Prxmatch () function is very useful in locating the matching strings. Prxmatch() function has 2 parameters, the first parameter is the regular expression ID (i.e what you are looking in a string for a match) and the second parameter is the character string to be searched. PRXMATCH () function returns the start position of the matching string.
Syntax:

PRXMATCH (perl-regular-expression, source);

Even though PRXMATCH function can be used when....
1) When you want to identify if there is alphanumeric (has any letter from A to Z) in a variable.
2) If you need to search a character variable for multiple different substrings.

Here is how PRXMATCH works in the Ist case.

*Prxmatch () function is very useful in locating the matching strings;

DATA finda2z;
INPUT ID $ 1-3 string $ 5-10;
prxmatch=prxmatch("/[a-zA-Z]/",string);
DATALINES;
001 ACBED
002 11
003 12
004 zx
005 11 2c
006 abc123
;
run;


proc print;
run;

Output:


*Here PRXMATCH function will return the start position of matching string. In this case, a to z or A to Z.

If you want to find out which observation has matching string for a specified variable.

Use the following code.

prxmatch=prxmatch("/[a-zA-Z]/",string)>0;

*If match found, the value returned is 1 or else 0.



To keep those records that do not match this pattern you will look for those records where PRXMATCH returns a zero.

PRXMATCH () function is very helpful If you need to search a character variable for multiple different substrings in a variable.

Problem: Select observations where AETERM has substrings ‘ nausea’, ‘vomiting’ and ‘fever’.

The old method is to combine several INDEX function statements together with OR conditions like as …..

if index(aeterm,'nausea') > 0 or
if index(aeterm,'vomiting') > 0 or
if index(aeterm,'fever') > 0 ;

The PRXMATCH function can do this all in one statement. Less typing….few lines of code.

if prxmatch ("m/nausea|vomiting|fever/i",aeterm) > 0 ;

The 'm' option in perl-regular-expression means, PRXMATCH is going to start a matching operation.
The 'i' option tells SAS not to worry about the case, i.e, consider  "NAUSEA" as same as "nausea" while searching for a match.
Another advantage of using this 'i' modifier is we can make parts of a string case sensitive and insensitive using  ( i:)  or (-i:).
( i:)  turns ON the case insensitive search
(-i:) - turn OFF the case insensitive search

Pipes ‘|’ should be used to separate the search strings.

Please refer PRXMATCH in the Functions section of the SAS Language Reference: Dictionary in the Online SAS Documentation for more information.

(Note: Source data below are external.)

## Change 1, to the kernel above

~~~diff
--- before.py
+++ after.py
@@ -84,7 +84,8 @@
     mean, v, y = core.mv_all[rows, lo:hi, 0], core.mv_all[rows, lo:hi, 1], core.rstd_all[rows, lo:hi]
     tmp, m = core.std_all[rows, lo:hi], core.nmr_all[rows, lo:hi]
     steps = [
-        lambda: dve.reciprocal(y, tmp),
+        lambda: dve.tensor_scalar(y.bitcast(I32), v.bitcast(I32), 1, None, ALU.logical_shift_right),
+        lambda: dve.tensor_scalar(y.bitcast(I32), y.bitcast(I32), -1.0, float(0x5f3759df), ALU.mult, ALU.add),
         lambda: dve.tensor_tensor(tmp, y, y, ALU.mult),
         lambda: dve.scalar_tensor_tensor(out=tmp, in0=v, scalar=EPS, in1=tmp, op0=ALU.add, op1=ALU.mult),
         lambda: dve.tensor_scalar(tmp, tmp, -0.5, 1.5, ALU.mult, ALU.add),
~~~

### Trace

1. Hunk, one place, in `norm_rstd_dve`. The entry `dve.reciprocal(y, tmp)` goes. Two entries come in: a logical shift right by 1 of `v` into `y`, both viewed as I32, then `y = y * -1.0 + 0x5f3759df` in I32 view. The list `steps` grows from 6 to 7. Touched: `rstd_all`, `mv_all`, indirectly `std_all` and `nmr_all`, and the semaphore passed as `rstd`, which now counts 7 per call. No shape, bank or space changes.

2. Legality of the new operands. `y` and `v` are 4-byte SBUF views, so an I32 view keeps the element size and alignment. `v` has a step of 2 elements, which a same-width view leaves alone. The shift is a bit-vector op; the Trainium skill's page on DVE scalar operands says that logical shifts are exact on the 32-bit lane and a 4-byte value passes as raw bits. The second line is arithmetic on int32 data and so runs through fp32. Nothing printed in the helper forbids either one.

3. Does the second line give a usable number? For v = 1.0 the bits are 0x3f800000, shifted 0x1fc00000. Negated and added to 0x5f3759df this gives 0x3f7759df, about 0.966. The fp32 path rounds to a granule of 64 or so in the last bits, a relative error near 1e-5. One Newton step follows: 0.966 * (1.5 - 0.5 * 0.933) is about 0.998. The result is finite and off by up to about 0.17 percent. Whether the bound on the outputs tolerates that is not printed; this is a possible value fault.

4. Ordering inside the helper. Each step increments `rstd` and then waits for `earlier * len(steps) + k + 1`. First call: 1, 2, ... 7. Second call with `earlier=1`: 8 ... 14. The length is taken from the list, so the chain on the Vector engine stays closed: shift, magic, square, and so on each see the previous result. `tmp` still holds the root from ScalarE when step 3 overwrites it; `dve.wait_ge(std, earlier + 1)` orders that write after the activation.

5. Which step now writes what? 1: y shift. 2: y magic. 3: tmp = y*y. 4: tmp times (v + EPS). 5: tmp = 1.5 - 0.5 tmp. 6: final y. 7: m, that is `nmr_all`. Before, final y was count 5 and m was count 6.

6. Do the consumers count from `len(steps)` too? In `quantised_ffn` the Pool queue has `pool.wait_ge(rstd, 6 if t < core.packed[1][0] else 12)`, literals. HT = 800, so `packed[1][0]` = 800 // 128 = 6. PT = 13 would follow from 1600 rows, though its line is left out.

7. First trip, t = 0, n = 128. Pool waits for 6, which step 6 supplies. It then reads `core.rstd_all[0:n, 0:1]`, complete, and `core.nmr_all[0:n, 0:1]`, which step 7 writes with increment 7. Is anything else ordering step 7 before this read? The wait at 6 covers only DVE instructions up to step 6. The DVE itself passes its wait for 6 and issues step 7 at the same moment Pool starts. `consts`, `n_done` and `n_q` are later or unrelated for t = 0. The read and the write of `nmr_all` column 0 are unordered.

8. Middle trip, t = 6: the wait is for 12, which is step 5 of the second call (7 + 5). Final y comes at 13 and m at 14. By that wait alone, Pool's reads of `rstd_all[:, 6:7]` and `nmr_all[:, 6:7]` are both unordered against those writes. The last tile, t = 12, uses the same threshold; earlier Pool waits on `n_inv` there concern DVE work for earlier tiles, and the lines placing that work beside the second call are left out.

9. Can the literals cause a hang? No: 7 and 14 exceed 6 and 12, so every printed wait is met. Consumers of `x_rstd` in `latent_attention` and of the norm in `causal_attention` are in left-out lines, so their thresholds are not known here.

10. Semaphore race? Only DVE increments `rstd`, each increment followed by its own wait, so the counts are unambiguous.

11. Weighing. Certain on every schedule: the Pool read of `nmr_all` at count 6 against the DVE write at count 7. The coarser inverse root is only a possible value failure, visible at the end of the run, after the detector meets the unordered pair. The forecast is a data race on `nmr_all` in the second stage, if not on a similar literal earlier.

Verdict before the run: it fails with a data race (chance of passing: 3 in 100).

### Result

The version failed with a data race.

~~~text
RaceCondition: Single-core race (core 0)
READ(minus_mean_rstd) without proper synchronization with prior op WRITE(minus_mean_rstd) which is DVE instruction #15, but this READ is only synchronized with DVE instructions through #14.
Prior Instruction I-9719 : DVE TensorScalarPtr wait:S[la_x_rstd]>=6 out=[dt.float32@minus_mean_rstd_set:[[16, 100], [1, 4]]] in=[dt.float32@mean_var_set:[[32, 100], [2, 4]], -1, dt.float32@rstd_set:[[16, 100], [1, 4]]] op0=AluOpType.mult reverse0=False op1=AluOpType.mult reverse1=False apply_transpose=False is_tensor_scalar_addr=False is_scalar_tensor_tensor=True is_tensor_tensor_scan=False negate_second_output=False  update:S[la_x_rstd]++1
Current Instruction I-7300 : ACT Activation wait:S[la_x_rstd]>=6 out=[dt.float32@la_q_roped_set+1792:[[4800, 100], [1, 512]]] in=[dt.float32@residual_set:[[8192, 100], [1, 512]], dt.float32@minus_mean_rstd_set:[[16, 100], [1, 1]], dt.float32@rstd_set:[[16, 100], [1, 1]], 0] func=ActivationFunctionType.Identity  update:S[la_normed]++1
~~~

PRXMATCH special characters and it's meaning:
^ - start with

$ - end with
\D - any non digits
\d - digits
? - may or may not have?
| - or
* - repeating
( i:) - turns ON the case insensitive search

(-i:) - turn OFF the case insensitive search




Wednesday, March 10, 2010

$UPCASEw. format

We all know the importance of UPCASE function in handling the character case strings. But do you know that a format can let you do the same as the UPCASE function (upcasing the variables).
$UPCASEw. format works similar to the UPCASE Function. It also does one more thing which UPCASE function doesn’t. i.e: $UPCASEw. format let you apply length to the variable.

Remember that w specifies the width of the output field.

Example:
*********************************************************;
data new;
*convert it to uppercase;
name="studysas blog";
format name $upcase.;
newname=put(name, $upcase32.);
*Put function let you apply $upcase format;
run;
**********************************************;

*The length of the new variable newname will be 32.